Flu Season

V.S. Lee
"Achoo!"

Ah, jeez. I hope none of that came my way.

"Ms. Jordan?" called the nurse, and a portly young woman who looked like she hadn't slept for a month got up to go through the door to see the doctor. Of course, she was not the person who sneezed. That was a sticky kid who was running around touching everything while sneezing and coughing his germs all over the waiting room. His mother was sitting at the other end of the room, reading a magazine and doing nothing to control her infected child. Nobody else seemed to mind, either. Idiots.

I shifted in my seat, and adjusted the mask that I was wearing to protect myself from the latest strain of nasty influenza that was laying the world low. Of course, the news reports claimed there were several strains, with the usual seasonal flu in the mix, as well. I wasn't feeling so great, either. I was pretty sure I had a fever, and my head felt like it was stuffed with cotton. There had been reports of particularly virulent swine flu in the local schools, and although I take all normal precautions to not spread my own cooties, people like the mother of the mobile germ factory take their infested children with them, everywhere without even considering public health.

"Achoo! Achoo!" Blech, the little creep is blowing phlegm all over the place. Hello! Earth to lazy mother! Tissues, handwashing and masks! The rest of us have some manners and respect for others. I actually felt a little sorry for the boy, but I was disgusted with his mom.

An elderly man said, "Bless you, son."

The child's mother looked up and said, "Anthony! What do you say?"

He wiped his face with his hand, smiled and said, "Fanks." Then his mother just went back to reading her magazine. I stared at her in disbelief. I looked hopefully at the receptionists, but they were safe and happy behind their glass partition, and they did not seem to notice the scuzzmeister.

There were a lot of other people coming and going through the front door to the clinic, and the waiting area was pretty full, but most people were minding their own business. There were other children, but their parents were more attentive, and these children were not running around with snot dripping onto their upper lips. I'm not a germaphobe, but that kid was grossing me out.

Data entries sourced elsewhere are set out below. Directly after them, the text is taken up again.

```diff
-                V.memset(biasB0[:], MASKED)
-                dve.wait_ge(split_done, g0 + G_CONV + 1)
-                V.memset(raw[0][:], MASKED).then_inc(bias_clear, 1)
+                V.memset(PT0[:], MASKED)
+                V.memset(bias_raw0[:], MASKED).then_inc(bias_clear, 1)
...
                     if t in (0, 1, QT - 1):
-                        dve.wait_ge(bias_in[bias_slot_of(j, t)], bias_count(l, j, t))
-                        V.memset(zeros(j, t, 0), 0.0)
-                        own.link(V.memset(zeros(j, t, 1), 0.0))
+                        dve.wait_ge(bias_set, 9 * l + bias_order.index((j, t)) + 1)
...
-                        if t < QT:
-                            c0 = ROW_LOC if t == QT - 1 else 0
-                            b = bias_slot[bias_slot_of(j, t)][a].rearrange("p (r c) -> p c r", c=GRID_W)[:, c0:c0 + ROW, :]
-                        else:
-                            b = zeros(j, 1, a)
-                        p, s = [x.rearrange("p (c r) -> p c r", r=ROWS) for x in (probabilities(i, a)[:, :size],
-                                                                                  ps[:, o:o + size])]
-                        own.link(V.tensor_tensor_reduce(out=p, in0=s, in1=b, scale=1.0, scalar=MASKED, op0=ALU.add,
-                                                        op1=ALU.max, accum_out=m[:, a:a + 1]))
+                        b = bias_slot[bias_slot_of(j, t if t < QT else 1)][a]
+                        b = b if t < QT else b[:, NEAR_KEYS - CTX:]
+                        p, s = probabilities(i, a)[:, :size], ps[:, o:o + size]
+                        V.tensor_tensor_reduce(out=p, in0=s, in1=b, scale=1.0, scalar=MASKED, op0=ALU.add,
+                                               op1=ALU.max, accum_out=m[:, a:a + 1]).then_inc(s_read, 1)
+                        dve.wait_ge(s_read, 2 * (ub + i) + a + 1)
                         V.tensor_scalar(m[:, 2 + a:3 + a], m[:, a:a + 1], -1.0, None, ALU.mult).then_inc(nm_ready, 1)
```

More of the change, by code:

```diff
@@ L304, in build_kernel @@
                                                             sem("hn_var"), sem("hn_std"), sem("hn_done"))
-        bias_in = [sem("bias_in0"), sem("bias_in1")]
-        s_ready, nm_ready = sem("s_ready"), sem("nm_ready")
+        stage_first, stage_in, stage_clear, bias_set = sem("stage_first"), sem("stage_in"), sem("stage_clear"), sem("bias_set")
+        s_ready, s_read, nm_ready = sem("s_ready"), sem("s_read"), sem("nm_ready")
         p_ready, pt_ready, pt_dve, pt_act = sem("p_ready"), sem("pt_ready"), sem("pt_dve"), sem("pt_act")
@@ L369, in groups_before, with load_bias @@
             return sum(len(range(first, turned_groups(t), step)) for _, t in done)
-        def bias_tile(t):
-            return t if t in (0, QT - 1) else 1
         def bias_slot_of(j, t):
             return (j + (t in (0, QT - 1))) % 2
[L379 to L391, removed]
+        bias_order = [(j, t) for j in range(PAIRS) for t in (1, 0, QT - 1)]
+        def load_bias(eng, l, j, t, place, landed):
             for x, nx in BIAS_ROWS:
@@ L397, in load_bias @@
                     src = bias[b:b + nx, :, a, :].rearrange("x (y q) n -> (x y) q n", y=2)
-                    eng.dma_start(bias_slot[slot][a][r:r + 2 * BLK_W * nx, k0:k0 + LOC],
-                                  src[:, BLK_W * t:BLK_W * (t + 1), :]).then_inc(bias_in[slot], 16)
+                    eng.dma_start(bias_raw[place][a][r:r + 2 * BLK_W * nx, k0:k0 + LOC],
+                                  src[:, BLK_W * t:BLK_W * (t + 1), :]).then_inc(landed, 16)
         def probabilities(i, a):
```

A girl who could not have been more than fourteen years old came out of the back, and she headed to the snotster's mother. When she caught sight of him, she said, "Mom! Anthony's face is covered with yuck!" To Anthony, she said, "Come here, son", and took him to the bathroom. They emerged a few minutes later, and he was whining, "But, Mommy, Meemaw didn't make me blow my nose! I don't like to!"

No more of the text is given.